Myocardial Biology Unit, Boston University School of Medicine, Boston, MA, United States.
Myocardial Biology Unit, Boston University School of Medicine, Boston, MA, United States; Heart Failure Unit, School of Medicine and Public Health, University of Newcastle, NSW 2300, Australia.
J Mol Cell Cardiol. 2018 Mar;116:106-114. doi: 10.1016/j.yjmcc.2018.01.017. Epub 2018 Feb 1.
Metabolic syndrome is a cluster of obesity-related metabolic abnormalities that lead to metabolic heart disease (MHD) with left ventricular pump dysfunction. Although MHD is thought to be associated with myocardial energetic deficiency, two key questions have not been answered. First, it is not known whether there is a sufficient energy deficit to contribute to pump dysfunction. Second, the basis for the energy deficit is not clear. To address these questions, mice were fed a high fat, high sucrose (HFHS) 'Western' diet to recapitulate the MHD phenotype. In isolated beating hearts, we used P NMR spectroscopy with magnetization transfer to determine a) the concentrations of high energy phosphates ([ATP], [ADP], [PCr]), b) the free energy of ATP hydrolysis (∆G), c) the rate of ATP production and d) flux through the creatine kinase (CK) reaction. At the lowest workload, the diastolic pressure-volume relationship was shifted upward in HFHS hearts, indicative of diastolic dysfunction, whereas systolic function was preserved. At this workload, the rate of ATP synthesis was decreased in HFHS hearts, and was associated with decreases in both [PCr] and ∆G. Higher work demands unmasked the inability of HFHS hearts to increase systolic function and led to a further decrease in ∆G to a level that is not sufficient to maintain normal function of sarcoplasmic Ca-ATPase (SERCA). While [ATP] was preserved at all work demands in HFHS hearts, the progressive increase in [ADP] led to a decrease in ∆G with increased work demands. Surprisingly, CK flux, CK activity and total creatine were normal in HFHS hearts. These findings differ from dilated cardiomyopathy, in which the energetic deficiency is associated with decreases in CK flux, CK activity and total creatine. Thus, in HFHS-fed mice with MHD there is a distinct metabolic phenotype of the heart characterized by a decrease in ATP production that leads to a functionally-important energetic deficiency and an elevation of [ADP], with preservation of CK flux.

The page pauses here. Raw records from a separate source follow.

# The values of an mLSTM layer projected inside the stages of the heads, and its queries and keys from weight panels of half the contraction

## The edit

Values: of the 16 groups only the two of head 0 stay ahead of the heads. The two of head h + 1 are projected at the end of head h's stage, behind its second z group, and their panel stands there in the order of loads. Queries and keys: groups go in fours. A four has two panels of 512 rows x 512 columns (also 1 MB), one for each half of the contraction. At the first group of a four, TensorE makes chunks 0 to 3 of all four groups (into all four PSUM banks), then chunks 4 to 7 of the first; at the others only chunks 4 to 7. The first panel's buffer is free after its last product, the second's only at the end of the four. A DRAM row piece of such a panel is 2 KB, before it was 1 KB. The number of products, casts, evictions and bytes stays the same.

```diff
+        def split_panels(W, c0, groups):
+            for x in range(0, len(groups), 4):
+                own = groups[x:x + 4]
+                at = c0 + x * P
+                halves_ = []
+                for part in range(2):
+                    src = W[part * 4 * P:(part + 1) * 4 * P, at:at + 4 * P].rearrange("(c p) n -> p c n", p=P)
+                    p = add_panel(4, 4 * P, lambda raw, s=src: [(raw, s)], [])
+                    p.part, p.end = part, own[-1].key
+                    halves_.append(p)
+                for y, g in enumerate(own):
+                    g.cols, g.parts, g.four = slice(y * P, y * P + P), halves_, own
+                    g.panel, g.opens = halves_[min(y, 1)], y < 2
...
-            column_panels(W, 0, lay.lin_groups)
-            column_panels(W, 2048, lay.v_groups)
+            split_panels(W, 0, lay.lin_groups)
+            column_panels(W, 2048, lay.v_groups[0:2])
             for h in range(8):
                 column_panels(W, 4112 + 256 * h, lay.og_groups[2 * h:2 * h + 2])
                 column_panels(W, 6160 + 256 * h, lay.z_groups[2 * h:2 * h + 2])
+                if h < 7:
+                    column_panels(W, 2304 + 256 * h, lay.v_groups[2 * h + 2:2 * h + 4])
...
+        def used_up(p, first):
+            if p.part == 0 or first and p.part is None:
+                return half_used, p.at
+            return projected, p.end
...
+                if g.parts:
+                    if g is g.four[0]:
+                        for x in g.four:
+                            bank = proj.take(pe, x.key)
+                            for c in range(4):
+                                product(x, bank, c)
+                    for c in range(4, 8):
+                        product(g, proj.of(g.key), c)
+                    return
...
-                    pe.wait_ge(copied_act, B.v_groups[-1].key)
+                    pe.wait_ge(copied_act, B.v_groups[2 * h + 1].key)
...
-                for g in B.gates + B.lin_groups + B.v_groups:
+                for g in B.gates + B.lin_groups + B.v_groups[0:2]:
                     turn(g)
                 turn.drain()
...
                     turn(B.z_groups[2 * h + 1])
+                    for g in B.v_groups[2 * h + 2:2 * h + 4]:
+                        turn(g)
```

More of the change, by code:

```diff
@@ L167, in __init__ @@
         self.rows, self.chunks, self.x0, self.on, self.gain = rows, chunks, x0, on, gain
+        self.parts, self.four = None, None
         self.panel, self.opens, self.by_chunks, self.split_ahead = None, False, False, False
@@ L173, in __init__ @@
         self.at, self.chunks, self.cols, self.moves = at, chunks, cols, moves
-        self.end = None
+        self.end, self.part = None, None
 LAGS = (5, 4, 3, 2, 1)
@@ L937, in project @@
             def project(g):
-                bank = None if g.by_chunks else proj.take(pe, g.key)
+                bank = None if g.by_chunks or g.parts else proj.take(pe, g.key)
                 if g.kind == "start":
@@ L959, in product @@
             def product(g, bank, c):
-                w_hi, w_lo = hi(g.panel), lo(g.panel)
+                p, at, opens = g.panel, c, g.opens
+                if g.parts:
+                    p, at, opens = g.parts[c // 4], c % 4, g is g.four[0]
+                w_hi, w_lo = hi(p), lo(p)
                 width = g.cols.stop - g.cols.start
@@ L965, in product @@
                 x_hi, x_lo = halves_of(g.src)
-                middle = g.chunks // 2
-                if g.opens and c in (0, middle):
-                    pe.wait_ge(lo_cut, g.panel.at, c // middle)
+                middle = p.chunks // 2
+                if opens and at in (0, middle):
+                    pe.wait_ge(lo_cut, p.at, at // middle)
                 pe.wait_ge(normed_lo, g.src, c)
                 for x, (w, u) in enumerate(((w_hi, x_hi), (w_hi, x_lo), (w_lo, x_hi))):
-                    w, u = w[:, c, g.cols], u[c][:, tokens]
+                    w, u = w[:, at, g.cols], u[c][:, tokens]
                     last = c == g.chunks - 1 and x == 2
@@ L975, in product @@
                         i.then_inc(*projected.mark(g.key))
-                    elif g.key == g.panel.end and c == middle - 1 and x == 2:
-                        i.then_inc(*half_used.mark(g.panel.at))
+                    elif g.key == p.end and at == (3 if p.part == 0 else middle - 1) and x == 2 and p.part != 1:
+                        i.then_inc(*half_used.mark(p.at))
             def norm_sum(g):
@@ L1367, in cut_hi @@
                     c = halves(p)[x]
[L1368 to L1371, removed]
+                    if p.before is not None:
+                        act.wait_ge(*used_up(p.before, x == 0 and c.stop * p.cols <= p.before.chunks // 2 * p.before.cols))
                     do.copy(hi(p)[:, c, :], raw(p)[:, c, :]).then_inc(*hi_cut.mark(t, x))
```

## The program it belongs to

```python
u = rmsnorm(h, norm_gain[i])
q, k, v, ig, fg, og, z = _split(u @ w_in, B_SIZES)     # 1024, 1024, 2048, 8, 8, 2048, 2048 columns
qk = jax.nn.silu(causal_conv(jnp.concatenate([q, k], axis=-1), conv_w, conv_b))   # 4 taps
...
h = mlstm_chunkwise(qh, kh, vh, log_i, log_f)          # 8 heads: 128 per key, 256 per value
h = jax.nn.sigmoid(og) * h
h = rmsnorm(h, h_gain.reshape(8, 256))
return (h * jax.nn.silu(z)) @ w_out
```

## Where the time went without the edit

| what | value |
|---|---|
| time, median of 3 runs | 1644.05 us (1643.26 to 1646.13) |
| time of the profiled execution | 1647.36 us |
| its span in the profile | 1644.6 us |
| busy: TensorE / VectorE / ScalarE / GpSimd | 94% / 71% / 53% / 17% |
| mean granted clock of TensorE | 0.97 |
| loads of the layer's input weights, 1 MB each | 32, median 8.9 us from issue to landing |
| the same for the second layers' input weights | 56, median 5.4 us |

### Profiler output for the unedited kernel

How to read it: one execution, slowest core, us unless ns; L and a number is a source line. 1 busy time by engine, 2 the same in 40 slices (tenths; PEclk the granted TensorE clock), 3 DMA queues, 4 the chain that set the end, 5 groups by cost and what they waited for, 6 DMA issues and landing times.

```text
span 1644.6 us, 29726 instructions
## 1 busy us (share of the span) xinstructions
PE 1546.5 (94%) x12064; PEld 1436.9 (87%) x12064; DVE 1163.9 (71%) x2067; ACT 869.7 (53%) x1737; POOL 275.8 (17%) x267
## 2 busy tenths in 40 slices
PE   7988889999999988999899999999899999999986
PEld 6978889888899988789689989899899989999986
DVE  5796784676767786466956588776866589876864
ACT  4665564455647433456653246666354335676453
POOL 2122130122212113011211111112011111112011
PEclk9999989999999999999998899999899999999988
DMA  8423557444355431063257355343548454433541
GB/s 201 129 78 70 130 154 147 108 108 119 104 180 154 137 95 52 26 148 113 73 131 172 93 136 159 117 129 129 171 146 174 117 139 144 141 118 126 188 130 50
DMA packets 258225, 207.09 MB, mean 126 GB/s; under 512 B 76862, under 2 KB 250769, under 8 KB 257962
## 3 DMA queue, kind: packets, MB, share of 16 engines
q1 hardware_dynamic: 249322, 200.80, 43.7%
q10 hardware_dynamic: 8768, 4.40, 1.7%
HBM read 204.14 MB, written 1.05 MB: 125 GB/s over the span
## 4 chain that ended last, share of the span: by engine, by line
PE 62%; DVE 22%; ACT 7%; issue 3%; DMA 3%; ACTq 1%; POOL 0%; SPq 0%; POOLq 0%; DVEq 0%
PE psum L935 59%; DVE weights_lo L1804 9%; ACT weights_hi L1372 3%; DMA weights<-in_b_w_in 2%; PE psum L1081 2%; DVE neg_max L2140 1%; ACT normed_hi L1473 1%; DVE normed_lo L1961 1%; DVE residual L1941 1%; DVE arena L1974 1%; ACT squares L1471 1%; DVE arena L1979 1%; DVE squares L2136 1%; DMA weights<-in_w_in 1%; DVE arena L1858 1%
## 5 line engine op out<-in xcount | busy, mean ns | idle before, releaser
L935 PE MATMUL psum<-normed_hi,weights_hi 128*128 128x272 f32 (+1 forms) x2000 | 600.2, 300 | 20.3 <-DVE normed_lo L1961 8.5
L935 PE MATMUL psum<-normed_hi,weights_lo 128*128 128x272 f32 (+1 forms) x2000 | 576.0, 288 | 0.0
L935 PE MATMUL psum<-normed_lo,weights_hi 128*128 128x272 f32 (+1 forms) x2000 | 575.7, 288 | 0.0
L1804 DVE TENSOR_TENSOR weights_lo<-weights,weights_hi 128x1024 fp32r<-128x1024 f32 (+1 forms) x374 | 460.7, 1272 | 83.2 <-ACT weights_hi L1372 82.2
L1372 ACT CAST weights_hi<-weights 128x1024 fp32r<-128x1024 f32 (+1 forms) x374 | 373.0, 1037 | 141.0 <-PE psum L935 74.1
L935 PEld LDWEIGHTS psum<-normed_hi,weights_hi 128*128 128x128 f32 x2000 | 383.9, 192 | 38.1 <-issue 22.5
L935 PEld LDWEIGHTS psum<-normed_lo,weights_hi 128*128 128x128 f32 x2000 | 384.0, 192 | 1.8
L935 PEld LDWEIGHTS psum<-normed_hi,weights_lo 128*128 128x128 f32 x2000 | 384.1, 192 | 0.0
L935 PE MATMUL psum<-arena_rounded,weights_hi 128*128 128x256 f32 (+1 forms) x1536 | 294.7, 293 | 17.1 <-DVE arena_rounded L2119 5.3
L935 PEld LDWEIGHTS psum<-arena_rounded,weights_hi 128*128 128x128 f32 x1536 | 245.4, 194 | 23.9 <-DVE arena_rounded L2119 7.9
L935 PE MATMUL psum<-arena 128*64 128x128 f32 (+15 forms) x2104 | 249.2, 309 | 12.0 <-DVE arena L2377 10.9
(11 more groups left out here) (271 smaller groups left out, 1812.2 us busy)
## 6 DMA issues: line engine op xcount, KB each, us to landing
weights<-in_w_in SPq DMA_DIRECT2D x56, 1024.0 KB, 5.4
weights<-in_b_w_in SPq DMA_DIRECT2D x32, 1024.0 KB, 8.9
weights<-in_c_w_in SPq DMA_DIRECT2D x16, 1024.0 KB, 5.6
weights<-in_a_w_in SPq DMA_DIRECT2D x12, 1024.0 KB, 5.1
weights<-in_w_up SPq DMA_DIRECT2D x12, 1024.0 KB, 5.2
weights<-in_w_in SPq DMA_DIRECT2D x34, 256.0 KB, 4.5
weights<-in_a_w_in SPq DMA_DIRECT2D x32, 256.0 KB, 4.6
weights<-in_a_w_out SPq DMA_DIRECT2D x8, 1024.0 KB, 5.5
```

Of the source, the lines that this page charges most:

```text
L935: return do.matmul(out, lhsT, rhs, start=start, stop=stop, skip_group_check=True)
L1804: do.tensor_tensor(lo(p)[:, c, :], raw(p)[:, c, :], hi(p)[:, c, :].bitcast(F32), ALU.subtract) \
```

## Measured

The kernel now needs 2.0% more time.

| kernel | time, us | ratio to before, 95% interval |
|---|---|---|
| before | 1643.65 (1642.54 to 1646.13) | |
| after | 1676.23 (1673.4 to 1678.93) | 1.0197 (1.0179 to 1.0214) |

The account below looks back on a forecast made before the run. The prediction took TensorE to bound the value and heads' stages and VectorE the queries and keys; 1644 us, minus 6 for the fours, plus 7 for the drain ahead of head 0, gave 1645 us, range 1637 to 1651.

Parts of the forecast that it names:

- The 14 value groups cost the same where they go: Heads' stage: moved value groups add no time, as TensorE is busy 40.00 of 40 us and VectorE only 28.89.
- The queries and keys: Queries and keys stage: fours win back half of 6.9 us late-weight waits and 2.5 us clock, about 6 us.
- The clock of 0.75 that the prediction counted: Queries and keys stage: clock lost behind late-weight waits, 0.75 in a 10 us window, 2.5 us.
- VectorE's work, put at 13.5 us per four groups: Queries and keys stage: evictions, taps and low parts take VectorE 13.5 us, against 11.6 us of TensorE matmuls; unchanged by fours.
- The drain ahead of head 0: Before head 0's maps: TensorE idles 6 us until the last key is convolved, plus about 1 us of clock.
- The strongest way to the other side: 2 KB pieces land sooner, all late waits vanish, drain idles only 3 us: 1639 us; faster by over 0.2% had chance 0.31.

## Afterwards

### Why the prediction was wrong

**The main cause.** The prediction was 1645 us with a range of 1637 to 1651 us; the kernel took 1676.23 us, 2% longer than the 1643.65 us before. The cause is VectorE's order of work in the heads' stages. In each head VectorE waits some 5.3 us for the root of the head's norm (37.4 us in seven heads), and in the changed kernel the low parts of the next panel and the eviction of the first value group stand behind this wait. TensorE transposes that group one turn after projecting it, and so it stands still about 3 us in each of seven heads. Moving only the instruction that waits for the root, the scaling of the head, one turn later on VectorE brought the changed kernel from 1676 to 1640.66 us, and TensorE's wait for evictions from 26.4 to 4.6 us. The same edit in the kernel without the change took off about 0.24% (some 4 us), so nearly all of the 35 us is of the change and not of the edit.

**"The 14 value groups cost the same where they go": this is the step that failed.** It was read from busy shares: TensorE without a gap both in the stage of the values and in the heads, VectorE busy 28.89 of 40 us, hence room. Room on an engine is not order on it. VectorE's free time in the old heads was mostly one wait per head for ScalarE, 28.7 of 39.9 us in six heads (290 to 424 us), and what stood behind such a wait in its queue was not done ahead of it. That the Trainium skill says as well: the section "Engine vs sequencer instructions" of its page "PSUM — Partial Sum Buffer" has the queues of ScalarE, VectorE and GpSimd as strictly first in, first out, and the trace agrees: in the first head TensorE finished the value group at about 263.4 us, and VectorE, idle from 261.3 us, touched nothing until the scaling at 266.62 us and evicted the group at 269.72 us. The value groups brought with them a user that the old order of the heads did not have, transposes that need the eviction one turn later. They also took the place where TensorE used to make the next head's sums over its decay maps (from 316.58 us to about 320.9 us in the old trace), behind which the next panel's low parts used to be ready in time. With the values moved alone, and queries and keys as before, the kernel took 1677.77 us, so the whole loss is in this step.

代谢综合征是一组与肥胖相关的代谢异常,可导致左心室泵功能障碍的代谢性心脏病(MHD)。尽管认为 MHD 与心肌能量不足有关,但有两个关键问题尚未得到解答。首先,尚不清楚是否存在足够的能量不足来导致泵功能障碍。其次,能量不足的基础尚不清楚。为了解决这些问题,我们用高脂肪、高蔗糖(HFHS)“西式”饮食喂养小鼠来重现 MHD 表型。在分离的搏动心脏中,我们使用 P NMR 光谱和磁化转移来确定 a)高能磷酸化合物([ATP]、[ADP]、[PCr])的浓度,b)ATP 水解的自由能(∆G),c)ATP 生成率,d)通过肌酸激酶(CK)反应的通量。在最低工作负荷下,HFHS 心脏的舒张压力-容积关系向上移位,表明舒张功能障碍,而收缩功能正常。在这个工作负荷下,HFHS 心脏的 ATP 合成率降低,并且与 [PCr]和 ∆G 的降低有关。更高的工作需求揭示了 HFHS 心脏无法增加收缩功能的能力,并导致 ∆G 进一步降低到不足以维持肌浆网 Ca-ATP 酶(SERCA)正常功能的水平。虽然在 HFHS 心脏的所有工作需求中都保留了 [ATP],但随着工作需求的增加,[ADP]的逐渐增加导致 ∆G 降低。令人惊讶的是,HFHS 心脏中的 CK 通量、CK 活性和总肌酸正常。这些发现与扩张型心肌病不同,在扩张型心肌病中,能量不足与 CK 通量、CK 活性和总肌酸的降低有关。因此,在患有 MHD 的 HFHS 喂养小鼠中,心脏存在明显的代谢表型,其特征是 ATP 生成减少导致功能重要的能量不足和 [ADP]升高,同时 CK 通量保持不变。